Professeur de droit constitutionnel et d’histoire des idées politiques à l’Université Paris Sud, Jean-Pierre Dubois préside la Ligue des Droits de l’Homme (LDH) depuis 2005.

« On est toujours très prudent, parce qu’il y a des mots qui rappellent des choses très fortes mais on assiste depuis plusieurs mois à des opérations systématiques, préparées, qui conduisent à des bouclages d’un certain nombre de zones. Il y a une partie des arrondissements de l’Est parisien, notamment le 19ème, où cela se passe régulièrement. On voit des forces de police qui remontent une rue, en fouillant systématiquement les cafés, les commerces, les cages d’escalier.

Le mot de rafle vient à l’esprit parce que, techniquement, il s’agit bien de cela. Ensuite il faut mesurer les choses, parce ce n’est pas parce qu’on constate qu’il y a bien une tendance à voir se multiplier ce genre d’opérations, qu’on est dans les mêmes conjonctures historiques que celles auxquelles le mot rafle renvoie dans notre inconscient collectif. Mais on ne peut pas dissimuler qu’il y a apparition de ce genre de choses. »

« C’est une histoire qui remonte à loin. La ligue des droits de l’homme s’était insurgée il y a près de vingt ans contre les dérives des contrôles d’identité. Nous avons eu à la suite des lois Pasqua un élargissement des possibilités de contrôle tout à fait considérable. Il y a quelques dizaines d’années en France, un contrôle d’identité ne pouvait intervenir que s’il y avait des raisons extrêmement précises de penser qu’une infraction venait d’être commise ou qu’il y avait un risque très particulier pour l’ordre public. L’état de la législation depuis les lois Pasqua, donc depuis très longtemps, autorise des interprétations extrêmement laxistes. C’est à dire que si les parquets n’y prêtent pas attention, on peut pratiquement organiser des contrôles d’identité à peu près n’importe où, n’importe quand, avec des conditions de temps et de lieu extrêmement larges. Et c’est tout à fait ce qui se passe. »

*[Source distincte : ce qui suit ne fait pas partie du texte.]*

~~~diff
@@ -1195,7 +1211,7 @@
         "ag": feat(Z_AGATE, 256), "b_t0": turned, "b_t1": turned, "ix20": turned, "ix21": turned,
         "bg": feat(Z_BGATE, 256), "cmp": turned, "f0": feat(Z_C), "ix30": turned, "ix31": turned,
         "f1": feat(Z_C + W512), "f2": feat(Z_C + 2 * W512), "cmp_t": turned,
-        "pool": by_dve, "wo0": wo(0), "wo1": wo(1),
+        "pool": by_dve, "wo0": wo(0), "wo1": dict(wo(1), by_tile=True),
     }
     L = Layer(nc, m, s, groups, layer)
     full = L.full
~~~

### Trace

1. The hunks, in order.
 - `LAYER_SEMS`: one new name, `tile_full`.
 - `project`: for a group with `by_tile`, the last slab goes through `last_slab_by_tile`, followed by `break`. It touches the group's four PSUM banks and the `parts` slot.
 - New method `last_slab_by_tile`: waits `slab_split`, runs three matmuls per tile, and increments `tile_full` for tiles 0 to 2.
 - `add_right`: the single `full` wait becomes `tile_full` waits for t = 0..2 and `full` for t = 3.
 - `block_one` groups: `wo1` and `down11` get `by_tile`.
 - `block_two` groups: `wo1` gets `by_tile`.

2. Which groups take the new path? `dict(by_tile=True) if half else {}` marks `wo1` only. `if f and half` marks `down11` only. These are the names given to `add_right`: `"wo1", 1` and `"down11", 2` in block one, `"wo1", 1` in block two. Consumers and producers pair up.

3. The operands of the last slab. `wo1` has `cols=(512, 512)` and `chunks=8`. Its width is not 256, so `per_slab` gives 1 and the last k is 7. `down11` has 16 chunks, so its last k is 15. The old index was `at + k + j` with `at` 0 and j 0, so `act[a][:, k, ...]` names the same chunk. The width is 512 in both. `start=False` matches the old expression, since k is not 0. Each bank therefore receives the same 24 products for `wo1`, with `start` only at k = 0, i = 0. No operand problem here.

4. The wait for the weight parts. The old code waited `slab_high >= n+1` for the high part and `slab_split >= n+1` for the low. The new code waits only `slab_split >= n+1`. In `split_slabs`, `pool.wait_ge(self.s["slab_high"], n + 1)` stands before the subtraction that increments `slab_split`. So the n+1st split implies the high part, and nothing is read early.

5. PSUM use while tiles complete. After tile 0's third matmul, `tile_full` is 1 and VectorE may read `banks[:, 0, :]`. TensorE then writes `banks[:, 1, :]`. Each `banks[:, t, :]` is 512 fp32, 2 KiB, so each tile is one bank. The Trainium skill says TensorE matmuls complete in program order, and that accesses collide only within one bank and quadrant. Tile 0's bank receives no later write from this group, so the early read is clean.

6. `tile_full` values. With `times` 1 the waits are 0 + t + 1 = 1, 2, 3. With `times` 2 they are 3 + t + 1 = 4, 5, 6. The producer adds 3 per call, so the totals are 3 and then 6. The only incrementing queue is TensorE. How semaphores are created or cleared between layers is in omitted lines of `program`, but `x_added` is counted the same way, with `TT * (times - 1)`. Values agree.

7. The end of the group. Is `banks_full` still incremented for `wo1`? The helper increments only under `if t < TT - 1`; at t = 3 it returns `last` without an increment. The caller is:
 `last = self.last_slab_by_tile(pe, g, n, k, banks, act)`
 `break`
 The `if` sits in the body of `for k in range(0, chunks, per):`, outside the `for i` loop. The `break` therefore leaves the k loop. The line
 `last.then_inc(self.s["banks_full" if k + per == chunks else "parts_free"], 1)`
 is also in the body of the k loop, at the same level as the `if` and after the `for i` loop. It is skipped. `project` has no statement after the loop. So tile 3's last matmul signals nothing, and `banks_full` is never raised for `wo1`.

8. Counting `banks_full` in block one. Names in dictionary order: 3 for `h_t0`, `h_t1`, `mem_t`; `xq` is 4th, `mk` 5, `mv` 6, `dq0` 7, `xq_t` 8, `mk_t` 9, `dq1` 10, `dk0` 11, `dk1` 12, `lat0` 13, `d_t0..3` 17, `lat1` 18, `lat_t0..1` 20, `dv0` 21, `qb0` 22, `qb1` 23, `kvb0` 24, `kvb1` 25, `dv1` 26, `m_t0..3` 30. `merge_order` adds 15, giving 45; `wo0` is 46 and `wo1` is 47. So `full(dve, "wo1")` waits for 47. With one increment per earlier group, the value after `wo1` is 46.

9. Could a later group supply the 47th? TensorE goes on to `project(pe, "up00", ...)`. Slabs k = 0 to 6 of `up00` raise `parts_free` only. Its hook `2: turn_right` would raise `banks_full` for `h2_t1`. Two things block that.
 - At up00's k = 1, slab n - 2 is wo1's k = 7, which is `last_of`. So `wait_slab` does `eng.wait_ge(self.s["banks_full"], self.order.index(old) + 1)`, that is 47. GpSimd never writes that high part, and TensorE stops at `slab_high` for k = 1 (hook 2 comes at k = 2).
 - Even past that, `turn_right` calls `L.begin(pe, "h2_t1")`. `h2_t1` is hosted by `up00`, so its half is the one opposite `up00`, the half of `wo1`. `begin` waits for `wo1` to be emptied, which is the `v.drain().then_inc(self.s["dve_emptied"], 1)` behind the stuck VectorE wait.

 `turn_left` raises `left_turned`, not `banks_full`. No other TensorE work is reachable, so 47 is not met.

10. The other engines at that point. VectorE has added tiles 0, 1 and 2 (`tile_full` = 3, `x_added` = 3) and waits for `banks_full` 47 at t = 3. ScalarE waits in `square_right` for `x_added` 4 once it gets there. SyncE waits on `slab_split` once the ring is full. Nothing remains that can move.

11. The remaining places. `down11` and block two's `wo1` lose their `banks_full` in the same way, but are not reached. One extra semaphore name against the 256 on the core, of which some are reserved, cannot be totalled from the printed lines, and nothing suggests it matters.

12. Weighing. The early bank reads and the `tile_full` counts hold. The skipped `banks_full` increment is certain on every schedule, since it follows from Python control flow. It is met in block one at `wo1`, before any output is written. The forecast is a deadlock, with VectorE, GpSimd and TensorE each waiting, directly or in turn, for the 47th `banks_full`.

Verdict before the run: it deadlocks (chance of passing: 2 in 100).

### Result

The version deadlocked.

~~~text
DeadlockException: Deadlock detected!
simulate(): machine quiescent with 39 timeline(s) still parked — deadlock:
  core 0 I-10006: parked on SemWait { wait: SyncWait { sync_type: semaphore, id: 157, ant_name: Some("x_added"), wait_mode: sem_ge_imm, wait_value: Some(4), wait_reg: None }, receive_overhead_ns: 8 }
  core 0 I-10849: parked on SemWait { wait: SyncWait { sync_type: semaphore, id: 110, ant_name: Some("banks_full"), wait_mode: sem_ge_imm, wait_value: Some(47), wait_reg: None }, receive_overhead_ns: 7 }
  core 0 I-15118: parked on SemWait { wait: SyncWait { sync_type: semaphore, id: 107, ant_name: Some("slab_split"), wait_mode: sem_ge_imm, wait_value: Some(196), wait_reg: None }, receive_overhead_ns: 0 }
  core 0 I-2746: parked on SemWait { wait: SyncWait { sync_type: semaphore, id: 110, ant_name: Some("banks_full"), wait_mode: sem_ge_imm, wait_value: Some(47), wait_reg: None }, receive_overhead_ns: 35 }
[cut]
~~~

« La séquence réelle, si l’on regarde la réalité des pratiques judiciaires et policières, c’est que le Président de la République dit : j’en veux 25.000, son ministre dévoué, qui est un collaborateur de M. Sarkozy, reproduit exactement la même logique, c’est à dire qu’il en veut 25.000. Donc les préfets et les procureurs sont soumis à des pressions du ministère de l’Intérieur, du ministère de la Justice, et on leur dit “attention vous êtes en retard“. Vous avez vu que M. Hortefeux a convoqué un certain nombre de préfets en leur disant “c’est pas bien, vous n’êtes pas productifs“. La même pression existant au parquet, on leur dit “il faut y aller, il faut faire du chiffre“, et pour faire du chiffre, il faut faire des coups de filets, il faut ratisser large. Et c’est ce qui se passe. C’est d’ailleurs pour ça qu’on a autant de cas maintenant avec des enfants scolarisés. »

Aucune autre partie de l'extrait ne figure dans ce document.